George Bush's White House has been served with an indictment on five counts against the chief of staff to the Vice President. Tom DeLay's trial is under way. And Bill Frist is the subject of a formal investigation by the Securities and Exchange Commission for selling off his family's stock.
And there are more investigations against Republicans lurking just below the surface. Powerful House member Bob Ney is wrapped up tightly with disgraced lobbyist Jack Abramoff; Congressman Randy Cunningham is in bed with a defense contractor; House Republican Richard Pombo, who chairs the House Resources Committee, has gone on travel junkets paid for by a shady private foundation.
Outside of D.C. there's Kentucky Governor Ernie Fletcher, who is going down for having a GOP-only hiring practice. And the Ohio Republican Party has collapsed: Governor Bob Taft has been reprimanded and fined for playing golf on lobbyists' tabs, and big-time donor Tom Noe has been indicted for funneling cash into George Bush's re-election and stealing from the public purse to pour money into his rare coin investments.
Each crime is a fitting symbol of each Republican's particular brand of political criminality: George Bush's team got busted in a smear attempt against an Iraq war opponent -- but the entire case for war was a crime if there ever were one. DeLay's case is about him funneling corporate money to political causes to scorch Texas' political landscape with R's in every district -- but he's done nothing but funnel money from corporations for pork and political advantage every year he's been in Congress. Richard Pombo was found to have taken money from a group funded by whalers, mink farmers and veal barons -- poetic justice for a guy who has tried to sell off our national parks to mining and lumber interests. And so on.
It's time for the Democrats to seize the political advantage, right? Every single political branch in D.C. is on fire. The world is also on fire, or drowning: the American public has clear, massive majority positions on Iraq, Katrina, our $8 trillion national debt, world poverty, $3 gallon gas and rapid climate change. Yet what we've gotten so far from the Democratic leadership is meaningless sloganeering.
Senate Minority Leader Harry Reid and power-hungry Hillary Clinton's big rhetorical banner for 2006 -- as good an indicator to the Democrats' predictions of where all this scandal and disaster is going to take them in the next election as any -- is, America Can Do Better.

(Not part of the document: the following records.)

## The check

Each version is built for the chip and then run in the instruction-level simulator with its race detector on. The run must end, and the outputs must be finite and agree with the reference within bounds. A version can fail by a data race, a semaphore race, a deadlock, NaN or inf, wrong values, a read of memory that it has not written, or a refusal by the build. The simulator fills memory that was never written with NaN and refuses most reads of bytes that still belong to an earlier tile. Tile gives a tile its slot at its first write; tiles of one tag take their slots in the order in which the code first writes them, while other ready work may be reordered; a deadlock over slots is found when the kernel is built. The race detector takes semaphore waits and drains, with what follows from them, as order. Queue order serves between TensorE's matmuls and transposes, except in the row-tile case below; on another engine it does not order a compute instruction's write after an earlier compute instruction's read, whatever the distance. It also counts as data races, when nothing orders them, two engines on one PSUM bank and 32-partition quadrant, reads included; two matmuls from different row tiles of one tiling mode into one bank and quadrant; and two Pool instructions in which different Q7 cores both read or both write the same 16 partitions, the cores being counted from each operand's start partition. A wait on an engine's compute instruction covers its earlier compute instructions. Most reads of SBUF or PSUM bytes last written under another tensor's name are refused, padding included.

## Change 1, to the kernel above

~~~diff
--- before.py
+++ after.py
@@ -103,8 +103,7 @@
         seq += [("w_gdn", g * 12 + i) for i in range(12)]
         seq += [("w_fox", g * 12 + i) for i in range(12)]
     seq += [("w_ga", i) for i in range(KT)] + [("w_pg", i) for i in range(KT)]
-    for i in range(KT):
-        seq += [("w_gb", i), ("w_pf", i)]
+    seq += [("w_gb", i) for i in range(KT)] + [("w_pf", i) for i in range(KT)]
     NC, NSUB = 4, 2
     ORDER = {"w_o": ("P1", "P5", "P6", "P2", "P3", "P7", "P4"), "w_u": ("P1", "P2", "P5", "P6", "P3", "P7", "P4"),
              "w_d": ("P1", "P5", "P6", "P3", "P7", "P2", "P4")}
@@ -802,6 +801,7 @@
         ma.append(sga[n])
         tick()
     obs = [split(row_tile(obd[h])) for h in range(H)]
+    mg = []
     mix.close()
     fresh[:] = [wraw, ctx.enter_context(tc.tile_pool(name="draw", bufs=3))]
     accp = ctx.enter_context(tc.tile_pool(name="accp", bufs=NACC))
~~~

Here's where I part from those who have taken the time to criticize the D.C. Democrats for such a feckless response. Step back and look at the political climate for a moment before passing judgment on America Can Do Better. The legal investigations listed above have been the driving engine of the political process for months now. Political advantage is currently determined by the ups and downs of pending cases; we're bringing the courts into the political process on a comprehensive scale far beyond what we saw with Ken Starr in the '90s -- a trend that, if treated by political leaders as appropriate politics, as the Roman historian Tacitus attested, is proof of a deceased republic.
Democrats and their partisan supporters are relying on prosecutors to do what they couldn't at the ballot box. Patrick Fitzgerald would not be in the spotlight today if John Kerry hadn't been such a squeamish collaborator in our rush to war in Iraq, and such an unrepentant coward leading up to the 2004 election (and he still is a year later).